What to produce:
Please list all lines of the material below in which the string "This" occurs.

■ ■ ■ ■

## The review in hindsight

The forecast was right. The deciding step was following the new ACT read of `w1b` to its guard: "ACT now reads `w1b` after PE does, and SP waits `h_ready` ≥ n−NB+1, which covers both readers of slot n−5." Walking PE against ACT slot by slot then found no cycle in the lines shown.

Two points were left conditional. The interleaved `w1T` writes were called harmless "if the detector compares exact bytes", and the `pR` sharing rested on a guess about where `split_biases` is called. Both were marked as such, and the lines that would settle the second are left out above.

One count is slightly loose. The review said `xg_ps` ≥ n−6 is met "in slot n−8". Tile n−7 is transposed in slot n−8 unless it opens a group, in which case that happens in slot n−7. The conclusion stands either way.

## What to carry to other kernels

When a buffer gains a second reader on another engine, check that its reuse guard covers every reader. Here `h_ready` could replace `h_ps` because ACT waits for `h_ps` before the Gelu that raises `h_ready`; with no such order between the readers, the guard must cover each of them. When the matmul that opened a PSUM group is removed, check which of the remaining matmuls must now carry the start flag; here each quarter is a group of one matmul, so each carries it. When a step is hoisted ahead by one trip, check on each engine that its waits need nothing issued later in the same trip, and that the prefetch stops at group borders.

■ ■ ■ ■

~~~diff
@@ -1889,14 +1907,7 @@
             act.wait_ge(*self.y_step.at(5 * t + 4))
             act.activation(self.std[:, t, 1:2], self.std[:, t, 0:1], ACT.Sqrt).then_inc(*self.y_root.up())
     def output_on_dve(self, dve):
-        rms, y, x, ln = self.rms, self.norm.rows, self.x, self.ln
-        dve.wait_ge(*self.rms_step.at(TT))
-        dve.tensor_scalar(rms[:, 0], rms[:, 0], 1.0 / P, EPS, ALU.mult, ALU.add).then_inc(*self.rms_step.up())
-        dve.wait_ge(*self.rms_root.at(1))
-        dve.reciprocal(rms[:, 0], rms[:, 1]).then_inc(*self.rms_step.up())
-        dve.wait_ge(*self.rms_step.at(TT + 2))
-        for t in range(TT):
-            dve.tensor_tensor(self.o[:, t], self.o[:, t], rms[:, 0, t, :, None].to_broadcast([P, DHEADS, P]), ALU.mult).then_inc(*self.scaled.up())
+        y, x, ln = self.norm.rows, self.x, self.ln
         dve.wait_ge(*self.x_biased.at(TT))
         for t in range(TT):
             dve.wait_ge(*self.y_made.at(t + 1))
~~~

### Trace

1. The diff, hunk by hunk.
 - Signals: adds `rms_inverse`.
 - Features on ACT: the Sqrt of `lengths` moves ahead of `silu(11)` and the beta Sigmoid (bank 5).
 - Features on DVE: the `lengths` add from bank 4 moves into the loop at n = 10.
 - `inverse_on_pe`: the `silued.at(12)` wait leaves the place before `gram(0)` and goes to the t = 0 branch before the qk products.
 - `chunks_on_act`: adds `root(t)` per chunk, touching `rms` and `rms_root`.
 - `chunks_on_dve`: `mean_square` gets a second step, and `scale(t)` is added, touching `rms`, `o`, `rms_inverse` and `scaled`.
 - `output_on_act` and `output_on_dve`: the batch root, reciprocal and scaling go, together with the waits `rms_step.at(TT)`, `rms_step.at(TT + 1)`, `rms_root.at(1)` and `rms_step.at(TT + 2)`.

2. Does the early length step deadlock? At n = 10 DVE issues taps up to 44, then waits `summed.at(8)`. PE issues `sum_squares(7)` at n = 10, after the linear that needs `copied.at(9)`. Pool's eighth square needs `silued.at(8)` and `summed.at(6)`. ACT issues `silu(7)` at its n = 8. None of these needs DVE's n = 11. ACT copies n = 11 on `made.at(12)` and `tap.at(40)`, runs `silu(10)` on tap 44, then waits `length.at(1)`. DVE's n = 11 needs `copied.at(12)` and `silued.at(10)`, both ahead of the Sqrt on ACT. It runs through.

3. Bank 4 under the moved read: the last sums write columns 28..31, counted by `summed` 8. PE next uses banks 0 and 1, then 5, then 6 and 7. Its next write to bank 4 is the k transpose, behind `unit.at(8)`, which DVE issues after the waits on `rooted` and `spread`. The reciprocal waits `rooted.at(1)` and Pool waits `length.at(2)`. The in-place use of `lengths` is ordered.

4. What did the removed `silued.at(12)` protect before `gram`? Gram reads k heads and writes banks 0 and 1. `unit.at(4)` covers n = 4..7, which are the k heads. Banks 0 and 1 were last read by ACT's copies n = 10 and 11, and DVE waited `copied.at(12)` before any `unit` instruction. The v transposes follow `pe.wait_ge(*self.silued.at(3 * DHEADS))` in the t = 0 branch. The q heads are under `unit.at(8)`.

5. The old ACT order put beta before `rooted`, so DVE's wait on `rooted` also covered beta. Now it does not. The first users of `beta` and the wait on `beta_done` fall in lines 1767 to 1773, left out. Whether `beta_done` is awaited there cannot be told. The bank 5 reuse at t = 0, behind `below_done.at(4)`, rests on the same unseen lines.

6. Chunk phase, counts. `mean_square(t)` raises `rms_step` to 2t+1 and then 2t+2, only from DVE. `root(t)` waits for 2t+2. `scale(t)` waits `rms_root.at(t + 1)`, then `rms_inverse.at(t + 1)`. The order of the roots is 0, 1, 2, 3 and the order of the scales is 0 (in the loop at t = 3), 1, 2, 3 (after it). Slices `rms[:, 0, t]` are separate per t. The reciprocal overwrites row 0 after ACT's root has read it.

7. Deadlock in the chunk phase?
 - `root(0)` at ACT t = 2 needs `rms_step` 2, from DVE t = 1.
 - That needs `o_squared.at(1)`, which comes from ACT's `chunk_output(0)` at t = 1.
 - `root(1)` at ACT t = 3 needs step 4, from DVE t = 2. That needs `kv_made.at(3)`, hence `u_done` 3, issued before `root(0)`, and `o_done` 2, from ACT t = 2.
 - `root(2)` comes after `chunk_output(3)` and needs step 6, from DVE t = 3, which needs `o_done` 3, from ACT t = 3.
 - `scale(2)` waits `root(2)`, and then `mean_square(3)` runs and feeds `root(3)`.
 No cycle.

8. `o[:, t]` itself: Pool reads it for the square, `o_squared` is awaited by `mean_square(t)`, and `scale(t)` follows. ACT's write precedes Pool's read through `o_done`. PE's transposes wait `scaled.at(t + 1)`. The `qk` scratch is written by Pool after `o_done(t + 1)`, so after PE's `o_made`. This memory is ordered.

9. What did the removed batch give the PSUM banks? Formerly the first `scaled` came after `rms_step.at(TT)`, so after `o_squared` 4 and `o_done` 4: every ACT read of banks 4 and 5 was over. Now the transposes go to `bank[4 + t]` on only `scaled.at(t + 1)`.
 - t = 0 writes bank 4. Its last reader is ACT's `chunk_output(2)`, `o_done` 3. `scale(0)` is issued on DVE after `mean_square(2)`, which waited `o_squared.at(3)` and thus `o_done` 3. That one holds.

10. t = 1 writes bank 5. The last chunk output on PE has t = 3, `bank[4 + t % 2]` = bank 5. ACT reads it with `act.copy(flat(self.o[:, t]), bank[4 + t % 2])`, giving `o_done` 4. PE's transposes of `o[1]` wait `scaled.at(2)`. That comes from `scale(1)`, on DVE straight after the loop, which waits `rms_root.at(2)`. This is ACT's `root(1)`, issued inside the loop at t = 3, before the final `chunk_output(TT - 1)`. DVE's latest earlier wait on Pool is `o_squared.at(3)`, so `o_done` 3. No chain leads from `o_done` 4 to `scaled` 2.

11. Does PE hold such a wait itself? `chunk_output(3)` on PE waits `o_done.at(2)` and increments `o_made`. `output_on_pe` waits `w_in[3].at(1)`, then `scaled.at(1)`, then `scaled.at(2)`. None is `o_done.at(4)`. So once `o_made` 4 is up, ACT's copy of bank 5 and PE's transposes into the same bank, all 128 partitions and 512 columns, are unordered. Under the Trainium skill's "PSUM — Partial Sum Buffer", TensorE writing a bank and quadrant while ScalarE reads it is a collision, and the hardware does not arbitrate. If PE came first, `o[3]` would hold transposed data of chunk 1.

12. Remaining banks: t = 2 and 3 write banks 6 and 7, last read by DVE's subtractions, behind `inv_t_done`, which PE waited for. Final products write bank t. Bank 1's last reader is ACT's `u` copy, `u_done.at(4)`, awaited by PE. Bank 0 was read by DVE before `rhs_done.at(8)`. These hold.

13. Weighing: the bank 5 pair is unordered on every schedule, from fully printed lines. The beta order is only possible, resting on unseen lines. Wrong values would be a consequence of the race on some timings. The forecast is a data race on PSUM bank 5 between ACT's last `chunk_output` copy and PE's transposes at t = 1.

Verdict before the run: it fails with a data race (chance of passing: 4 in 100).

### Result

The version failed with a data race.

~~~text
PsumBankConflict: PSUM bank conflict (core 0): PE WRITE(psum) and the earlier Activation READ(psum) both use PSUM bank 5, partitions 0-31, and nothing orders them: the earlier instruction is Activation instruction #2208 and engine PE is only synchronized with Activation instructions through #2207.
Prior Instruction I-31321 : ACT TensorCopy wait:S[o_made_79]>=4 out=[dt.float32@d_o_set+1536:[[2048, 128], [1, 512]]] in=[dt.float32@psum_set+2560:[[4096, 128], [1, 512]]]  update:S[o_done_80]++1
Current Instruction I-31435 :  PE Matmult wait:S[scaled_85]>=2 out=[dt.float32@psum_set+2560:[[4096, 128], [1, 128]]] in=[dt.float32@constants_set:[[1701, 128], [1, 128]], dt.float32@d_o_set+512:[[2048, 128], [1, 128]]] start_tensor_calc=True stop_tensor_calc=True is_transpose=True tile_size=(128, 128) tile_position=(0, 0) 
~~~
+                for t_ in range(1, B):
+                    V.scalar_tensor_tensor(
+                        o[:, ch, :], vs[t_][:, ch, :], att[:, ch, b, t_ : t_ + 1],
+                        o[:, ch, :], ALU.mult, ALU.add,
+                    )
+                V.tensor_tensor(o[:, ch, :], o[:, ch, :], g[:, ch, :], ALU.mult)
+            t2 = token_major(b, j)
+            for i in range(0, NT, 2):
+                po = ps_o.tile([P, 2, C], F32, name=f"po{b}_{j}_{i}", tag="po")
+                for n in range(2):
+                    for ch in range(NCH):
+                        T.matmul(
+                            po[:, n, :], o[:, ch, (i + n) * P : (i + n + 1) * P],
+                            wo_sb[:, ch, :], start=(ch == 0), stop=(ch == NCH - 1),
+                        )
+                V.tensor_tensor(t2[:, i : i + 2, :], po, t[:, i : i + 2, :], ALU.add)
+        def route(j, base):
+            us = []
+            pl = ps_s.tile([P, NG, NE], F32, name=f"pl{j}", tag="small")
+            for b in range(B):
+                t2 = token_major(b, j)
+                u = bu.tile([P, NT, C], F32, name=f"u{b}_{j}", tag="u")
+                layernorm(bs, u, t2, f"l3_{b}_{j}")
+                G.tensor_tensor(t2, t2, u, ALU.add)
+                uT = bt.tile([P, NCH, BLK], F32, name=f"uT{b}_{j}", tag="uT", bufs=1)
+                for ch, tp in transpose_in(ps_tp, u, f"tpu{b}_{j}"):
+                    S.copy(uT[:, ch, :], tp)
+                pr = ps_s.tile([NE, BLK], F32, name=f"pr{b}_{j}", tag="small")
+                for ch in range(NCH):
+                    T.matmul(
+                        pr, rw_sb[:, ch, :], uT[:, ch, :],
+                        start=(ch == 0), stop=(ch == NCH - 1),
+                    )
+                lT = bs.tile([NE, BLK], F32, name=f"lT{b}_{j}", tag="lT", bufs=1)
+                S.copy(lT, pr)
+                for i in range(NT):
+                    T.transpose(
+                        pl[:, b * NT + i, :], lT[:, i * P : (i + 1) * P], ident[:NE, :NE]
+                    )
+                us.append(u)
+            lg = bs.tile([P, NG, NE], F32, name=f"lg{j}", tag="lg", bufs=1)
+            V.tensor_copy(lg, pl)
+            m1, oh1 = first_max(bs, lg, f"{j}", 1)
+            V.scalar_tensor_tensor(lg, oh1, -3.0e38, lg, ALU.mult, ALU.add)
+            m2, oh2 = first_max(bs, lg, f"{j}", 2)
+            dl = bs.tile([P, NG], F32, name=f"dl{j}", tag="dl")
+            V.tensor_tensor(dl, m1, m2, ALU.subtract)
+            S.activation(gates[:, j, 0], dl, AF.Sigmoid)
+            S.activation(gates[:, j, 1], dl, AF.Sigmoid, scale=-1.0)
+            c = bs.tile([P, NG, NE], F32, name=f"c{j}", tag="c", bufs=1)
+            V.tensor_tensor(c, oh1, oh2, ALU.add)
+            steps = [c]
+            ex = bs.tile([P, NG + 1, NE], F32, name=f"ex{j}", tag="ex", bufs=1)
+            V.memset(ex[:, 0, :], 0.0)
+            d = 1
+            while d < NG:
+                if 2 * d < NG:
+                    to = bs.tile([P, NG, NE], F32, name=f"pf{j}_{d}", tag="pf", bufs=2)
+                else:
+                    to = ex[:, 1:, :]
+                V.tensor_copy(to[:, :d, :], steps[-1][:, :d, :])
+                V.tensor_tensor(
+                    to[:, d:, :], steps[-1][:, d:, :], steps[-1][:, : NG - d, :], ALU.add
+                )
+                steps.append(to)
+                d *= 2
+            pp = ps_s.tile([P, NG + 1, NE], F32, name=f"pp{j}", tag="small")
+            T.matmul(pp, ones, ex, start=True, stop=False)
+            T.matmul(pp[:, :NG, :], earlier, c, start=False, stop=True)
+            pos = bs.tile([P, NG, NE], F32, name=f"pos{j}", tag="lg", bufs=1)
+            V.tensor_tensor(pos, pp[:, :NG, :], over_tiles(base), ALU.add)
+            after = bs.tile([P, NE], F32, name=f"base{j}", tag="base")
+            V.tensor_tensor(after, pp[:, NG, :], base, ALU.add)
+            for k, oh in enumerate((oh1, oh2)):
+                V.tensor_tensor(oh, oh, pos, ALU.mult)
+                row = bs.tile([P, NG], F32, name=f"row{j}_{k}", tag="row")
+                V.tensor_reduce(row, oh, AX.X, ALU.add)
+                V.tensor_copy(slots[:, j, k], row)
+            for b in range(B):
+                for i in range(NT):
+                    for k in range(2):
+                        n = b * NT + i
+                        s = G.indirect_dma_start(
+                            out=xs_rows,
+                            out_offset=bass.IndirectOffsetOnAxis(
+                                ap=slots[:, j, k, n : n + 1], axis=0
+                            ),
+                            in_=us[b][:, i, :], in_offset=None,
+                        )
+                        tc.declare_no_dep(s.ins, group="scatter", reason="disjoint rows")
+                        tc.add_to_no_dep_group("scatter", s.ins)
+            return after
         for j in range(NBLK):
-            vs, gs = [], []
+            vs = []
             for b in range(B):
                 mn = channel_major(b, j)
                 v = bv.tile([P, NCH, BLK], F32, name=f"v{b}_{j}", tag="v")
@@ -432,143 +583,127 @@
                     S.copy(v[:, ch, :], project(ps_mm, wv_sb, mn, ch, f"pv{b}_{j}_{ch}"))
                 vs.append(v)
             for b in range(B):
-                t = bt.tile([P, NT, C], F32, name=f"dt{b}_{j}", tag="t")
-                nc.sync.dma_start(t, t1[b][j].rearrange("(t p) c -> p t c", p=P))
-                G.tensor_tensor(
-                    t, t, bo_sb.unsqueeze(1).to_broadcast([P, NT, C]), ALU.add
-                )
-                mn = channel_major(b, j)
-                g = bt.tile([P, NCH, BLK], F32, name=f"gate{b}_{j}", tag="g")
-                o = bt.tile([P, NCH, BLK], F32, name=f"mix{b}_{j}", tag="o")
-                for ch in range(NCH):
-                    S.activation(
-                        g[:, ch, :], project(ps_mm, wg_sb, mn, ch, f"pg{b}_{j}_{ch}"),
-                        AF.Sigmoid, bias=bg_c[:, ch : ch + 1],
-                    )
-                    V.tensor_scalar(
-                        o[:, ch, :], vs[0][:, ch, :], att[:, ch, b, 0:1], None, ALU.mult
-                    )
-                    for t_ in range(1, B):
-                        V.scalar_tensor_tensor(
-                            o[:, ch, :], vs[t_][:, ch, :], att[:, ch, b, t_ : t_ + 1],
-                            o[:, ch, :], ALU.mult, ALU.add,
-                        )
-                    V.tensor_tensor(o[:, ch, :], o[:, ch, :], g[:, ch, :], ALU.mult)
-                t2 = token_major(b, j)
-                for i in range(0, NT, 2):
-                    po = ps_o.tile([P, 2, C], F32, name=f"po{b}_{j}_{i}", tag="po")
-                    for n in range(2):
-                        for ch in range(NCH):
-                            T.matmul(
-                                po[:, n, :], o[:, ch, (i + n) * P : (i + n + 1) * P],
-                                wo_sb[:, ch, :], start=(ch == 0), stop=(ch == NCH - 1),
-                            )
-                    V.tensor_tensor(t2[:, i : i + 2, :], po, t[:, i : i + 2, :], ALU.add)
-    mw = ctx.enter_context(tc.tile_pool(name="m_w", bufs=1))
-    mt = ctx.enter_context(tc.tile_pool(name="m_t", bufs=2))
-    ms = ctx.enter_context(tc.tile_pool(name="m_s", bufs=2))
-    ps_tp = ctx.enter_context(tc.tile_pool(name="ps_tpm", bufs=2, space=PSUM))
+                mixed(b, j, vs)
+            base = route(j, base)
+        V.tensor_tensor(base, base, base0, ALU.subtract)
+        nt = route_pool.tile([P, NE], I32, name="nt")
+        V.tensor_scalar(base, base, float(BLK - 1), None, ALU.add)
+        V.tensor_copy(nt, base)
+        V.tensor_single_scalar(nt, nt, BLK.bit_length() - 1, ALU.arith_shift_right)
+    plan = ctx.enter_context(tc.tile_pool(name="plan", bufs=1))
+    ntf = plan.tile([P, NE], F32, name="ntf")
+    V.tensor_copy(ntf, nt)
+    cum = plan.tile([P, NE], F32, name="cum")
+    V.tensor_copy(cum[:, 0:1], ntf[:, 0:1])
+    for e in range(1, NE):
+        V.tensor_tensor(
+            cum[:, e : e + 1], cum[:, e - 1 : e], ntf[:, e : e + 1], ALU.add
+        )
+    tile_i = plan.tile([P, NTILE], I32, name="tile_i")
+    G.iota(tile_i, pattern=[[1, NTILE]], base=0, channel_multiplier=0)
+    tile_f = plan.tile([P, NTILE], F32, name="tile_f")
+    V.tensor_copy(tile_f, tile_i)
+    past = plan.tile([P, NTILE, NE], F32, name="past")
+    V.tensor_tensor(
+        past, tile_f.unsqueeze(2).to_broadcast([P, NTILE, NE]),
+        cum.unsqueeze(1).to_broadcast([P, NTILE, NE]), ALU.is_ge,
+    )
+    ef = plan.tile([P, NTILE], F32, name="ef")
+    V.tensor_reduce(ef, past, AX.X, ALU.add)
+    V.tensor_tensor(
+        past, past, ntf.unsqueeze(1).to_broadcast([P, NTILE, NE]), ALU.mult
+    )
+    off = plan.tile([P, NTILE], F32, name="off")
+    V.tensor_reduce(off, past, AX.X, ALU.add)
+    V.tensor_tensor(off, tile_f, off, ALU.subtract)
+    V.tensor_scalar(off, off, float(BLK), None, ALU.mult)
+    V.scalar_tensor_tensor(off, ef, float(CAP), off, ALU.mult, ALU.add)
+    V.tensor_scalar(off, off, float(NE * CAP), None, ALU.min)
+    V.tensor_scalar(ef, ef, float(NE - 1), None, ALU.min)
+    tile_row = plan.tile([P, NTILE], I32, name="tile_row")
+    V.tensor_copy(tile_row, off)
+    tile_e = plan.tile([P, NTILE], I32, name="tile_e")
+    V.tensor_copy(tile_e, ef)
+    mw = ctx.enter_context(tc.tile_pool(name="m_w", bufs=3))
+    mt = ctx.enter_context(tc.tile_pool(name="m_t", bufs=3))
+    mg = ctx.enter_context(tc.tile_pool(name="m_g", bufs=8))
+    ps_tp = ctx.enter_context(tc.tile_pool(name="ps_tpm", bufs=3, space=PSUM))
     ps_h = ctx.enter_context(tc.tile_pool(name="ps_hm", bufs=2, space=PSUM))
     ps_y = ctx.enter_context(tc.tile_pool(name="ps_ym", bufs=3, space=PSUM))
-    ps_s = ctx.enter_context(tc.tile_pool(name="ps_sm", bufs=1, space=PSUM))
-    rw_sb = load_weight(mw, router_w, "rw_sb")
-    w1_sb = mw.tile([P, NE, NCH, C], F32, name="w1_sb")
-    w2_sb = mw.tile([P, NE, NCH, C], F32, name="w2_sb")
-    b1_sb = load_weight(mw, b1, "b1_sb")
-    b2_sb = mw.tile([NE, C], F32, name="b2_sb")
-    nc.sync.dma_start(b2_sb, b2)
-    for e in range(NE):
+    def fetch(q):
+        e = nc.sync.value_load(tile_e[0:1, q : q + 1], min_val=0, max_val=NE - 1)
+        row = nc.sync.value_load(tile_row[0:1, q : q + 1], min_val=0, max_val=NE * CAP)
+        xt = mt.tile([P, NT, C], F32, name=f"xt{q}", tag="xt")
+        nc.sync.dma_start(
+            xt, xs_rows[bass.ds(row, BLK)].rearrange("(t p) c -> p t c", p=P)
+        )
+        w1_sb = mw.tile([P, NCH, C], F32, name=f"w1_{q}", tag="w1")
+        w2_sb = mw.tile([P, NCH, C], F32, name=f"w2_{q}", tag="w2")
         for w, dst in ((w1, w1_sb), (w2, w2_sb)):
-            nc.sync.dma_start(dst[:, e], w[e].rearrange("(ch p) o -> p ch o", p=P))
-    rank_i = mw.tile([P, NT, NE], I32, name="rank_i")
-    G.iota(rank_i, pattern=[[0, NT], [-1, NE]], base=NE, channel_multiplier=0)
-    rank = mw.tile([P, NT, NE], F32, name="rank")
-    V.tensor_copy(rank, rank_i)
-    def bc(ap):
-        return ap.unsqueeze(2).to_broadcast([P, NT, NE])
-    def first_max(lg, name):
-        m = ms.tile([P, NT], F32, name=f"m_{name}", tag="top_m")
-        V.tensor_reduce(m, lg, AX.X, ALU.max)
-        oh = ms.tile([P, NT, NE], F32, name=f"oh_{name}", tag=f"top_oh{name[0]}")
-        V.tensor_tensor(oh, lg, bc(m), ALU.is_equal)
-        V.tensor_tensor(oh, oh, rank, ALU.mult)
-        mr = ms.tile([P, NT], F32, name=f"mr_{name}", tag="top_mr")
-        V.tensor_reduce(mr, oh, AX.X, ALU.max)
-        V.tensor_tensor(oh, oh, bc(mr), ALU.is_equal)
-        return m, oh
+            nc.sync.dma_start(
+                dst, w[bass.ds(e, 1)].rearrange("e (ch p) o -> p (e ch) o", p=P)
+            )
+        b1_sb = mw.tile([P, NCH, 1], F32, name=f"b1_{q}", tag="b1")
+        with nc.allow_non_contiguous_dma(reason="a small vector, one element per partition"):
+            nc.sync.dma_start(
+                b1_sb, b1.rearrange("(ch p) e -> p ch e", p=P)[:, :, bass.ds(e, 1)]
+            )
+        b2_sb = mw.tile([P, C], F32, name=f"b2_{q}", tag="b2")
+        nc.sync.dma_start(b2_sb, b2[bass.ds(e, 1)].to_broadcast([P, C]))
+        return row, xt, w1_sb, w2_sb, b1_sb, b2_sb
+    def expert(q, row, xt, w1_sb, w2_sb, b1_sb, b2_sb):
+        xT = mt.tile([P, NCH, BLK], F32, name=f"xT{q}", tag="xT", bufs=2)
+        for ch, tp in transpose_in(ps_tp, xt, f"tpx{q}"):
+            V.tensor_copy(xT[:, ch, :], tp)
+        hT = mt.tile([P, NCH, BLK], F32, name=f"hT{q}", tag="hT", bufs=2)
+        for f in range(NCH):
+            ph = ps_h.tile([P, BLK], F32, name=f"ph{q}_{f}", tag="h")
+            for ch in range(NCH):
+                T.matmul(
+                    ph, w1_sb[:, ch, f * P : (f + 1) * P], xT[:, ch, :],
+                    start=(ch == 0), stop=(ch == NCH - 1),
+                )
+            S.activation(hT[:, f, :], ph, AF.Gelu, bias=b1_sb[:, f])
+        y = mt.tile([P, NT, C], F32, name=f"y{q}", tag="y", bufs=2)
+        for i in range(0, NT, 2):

■ ■ ■ ■

Task result:
8. `o[:, t]` itself: Pool reads it for the square, `o_squared` is awaited by `mean_square(t)`, and `scale(t)` follows. ACT's write precedes Pool's read through `o_done`. PE's transposes wait `scaled.at(t + 1)`. The `qk` scratch is written by Pool after `o_done(t + 1)`, so after PE's `o_made`. This memory is ordered.
10. t = 1 writes bank 5. The last chunk output on PE has t = 3, `bank[4 + t % 2]` = bank 5. ACT reads it with `act.copy(flat(self.o[:, t]), bank[4 + t % 2])`, giving `o_done` 4. PE's transposes of `o[1]` wait `scaled.at(2)`. That comes from `scale(1)`, on DVE straight after the loop, which waits `rms_root.at(2)`. This is ACT's `root(1)`, issued inside the loop at t = 3, before the final `chunk_output(TT - 1)`. DVE's latest earlier wait on Pool is `o_squared.at(3)`, so `o_done` 3. No chain leads from `o_done` 4 to `scaled` 2.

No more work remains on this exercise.